Ну, конечно, как я могла ошибиться – я помнила это лицо с обложки «Студенческого меридиана» за семьдесят девятый год, вначале появилась сверкающая, ослепительная – от уха до уха – улыбка, шапка курчавых волос – правда, автомата Калашникова не было на этот раз.

Камни и облака, облака и камни. Что поделать, если я предпочитаю рубашки свободного кроя, чаще мужские, – однажды я долго искала рубашку такого особого оттенка, включающего в себя и пронизывающую синеву танжерского неба и цвет полоски моря у самого горизонта, – не только в цвете дело, но ещё и в качестве ткани, – рубашка должна плескаться, ниспадать, едва касаться кожи, разумеется, подчёркивать белизну шеи, хрупкость запястий и ключиц, – в сочетании с выгоревшими до белизны джинсами и открытыми сандалиями она может стать совершенно необходимым компонентом надвигающейся свободы, – тем самым флагом, который я готова буду предъявить по первому требованию.

Предвкушение было во всём, – в густой кофейной гуще на дне чашки, в ночной бодрости, в расплывающемся от жары асфальте, в йодистых испарениях, достигающих третьего этажа, – с мучительным периодом было покончено, – непременным атрибутом новой жизни под стать рубашке должно было стать море, побережье, небольшой городок у моря, влажная галька под ногами, праздные посетители кафешек, фисташковый пломбир увенчанный шоколадной розочкой и бразильским орехом, по вечерам – бесхитростный стриптиз в местном стрип-баре.

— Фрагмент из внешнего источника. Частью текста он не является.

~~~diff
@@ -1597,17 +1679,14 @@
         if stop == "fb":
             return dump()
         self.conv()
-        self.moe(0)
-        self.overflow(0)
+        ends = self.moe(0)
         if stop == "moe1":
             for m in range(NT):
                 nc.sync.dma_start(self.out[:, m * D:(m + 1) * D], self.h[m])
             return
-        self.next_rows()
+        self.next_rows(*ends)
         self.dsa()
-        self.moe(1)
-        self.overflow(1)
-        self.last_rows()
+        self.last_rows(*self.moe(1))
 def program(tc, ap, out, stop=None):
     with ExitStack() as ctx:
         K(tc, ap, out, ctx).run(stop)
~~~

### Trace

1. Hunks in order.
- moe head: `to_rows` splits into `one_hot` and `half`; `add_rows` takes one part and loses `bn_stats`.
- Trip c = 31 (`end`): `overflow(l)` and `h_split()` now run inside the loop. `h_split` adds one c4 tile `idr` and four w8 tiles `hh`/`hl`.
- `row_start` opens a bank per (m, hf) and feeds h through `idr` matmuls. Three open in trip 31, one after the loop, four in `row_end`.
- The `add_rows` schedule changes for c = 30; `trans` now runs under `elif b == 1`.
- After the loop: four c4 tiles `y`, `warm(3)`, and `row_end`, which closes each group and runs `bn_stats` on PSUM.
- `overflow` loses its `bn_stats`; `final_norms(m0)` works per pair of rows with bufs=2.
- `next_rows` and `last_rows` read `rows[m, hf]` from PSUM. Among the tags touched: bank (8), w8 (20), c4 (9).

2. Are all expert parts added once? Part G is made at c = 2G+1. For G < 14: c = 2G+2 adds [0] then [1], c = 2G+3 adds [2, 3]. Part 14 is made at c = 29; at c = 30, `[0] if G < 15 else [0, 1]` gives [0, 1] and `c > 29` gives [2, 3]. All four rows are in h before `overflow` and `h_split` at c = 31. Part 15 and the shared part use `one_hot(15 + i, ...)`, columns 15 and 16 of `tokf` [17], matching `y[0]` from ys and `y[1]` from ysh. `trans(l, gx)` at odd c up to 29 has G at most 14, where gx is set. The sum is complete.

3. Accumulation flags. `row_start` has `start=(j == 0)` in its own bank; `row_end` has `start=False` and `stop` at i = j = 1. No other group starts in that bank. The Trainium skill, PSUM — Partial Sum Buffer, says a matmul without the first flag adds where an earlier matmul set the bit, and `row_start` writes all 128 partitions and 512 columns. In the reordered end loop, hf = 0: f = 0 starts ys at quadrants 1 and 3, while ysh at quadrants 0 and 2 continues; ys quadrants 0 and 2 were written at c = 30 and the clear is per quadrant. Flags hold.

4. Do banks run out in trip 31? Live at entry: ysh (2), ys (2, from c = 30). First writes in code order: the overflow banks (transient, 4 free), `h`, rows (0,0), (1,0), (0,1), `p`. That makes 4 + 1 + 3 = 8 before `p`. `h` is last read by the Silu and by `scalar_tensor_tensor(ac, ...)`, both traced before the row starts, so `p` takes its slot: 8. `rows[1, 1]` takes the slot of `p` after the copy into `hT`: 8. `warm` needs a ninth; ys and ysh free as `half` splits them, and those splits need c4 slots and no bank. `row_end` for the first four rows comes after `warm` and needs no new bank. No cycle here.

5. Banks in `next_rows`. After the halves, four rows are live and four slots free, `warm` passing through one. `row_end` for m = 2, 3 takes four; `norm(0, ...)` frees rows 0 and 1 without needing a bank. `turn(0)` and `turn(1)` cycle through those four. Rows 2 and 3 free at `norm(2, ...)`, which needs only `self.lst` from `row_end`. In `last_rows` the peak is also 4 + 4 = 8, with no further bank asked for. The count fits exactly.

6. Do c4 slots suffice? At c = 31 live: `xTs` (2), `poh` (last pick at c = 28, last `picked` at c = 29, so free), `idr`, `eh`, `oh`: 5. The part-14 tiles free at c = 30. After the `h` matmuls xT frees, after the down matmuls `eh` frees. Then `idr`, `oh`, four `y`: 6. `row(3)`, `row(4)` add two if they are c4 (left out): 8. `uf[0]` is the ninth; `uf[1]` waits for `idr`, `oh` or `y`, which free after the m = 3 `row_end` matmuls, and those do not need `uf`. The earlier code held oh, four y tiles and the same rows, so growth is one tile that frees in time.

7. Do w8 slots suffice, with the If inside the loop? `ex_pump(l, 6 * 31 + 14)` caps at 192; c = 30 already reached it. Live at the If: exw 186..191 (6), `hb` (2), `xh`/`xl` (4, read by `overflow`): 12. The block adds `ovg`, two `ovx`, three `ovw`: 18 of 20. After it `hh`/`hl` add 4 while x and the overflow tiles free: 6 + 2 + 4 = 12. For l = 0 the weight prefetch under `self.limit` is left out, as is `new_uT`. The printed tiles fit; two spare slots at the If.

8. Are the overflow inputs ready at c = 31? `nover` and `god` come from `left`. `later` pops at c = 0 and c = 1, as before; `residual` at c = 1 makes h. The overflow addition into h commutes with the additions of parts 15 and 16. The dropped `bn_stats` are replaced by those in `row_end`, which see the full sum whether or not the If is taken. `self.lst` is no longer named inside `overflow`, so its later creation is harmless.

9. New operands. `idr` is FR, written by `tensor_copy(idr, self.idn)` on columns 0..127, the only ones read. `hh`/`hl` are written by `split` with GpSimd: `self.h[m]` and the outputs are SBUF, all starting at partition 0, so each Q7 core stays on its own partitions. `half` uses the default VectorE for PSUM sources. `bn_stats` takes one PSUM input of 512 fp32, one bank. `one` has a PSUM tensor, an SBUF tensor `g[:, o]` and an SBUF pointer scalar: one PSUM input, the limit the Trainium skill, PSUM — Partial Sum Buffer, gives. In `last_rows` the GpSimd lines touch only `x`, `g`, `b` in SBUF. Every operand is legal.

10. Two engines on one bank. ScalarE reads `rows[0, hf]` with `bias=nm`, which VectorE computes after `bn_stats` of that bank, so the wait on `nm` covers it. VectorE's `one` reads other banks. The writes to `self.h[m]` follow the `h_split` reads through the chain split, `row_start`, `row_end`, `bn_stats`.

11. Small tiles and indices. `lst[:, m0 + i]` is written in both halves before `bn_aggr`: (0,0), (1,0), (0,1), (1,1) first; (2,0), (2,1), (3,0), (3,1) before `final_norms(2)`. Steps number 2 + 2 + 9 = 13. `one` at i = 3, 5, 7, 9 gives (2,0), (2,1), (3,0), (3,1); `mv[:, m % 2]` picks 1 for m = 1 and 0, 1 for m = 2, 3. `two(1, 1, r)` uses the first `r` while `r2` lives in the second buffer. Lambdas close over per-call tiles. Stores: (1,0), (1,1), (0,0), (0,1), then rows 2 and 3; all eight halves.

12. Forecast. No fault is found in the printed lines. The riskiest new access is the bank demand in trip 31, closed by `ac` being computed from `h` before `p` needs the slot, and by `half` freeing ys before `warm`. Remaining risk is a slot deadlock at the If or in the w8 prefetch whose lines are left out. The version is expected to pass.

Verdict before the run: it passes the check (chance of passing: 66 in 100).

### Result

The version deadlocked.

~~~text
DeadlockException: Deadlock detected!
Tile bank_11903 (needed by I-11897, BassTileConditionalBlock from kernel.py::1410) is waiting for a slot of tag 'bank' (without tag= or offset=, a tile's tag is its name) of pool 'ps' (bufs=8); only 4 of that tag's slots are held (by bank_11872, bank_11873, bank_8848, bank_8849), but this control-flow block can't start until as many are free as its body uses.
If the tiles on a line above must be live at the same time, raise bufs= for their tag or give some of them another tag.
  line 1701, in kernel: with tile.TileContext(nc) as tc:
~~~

Это не могло оставаться просто мечтой. Вы не задумывались над тем, что самые важные решения принимаются в обыденные и даже тривиальные моменты, например, во время стрижки ногтей на правой руке бывшего любовника. Ситуация требовала не просто осторожности, но щепетильности. Его жена в это самое время громко разговаривала с кем-то по телефону, о каких-то пайках, подписях и долгах. Никогда ещё я не стригла ногти мужчине, но это только придавало ощущение жертвенности всей ситуации, – немножко сестрой милосердия ощущала я себя, – помню, рубашка на мне была цвета хаки, это была великолепная рубашка из хлопка с незначительной примесью полиэстера, и цвет её сочетался с той жертвой, которую я приносила, расставаясь с любовником во время стрижки ногтей. Какие-то люди входили и выходили, трезвонил мобильный.

Что я точно помню, так это его глаза, – совершенно оленьи, взирающие на меня с библейской кротостью. Они вопрошали и молчали, – слова были не нужны. На чаше весов оказалась чья-то жизнь, – с одной стороны, все эти люди, мобильные телефоны, металлические нотки в голосе его жены, и одна единственная ночь, казалось бы, невозможная, но перевернувшая всё, все мои соображения о верности, добродетели, морали.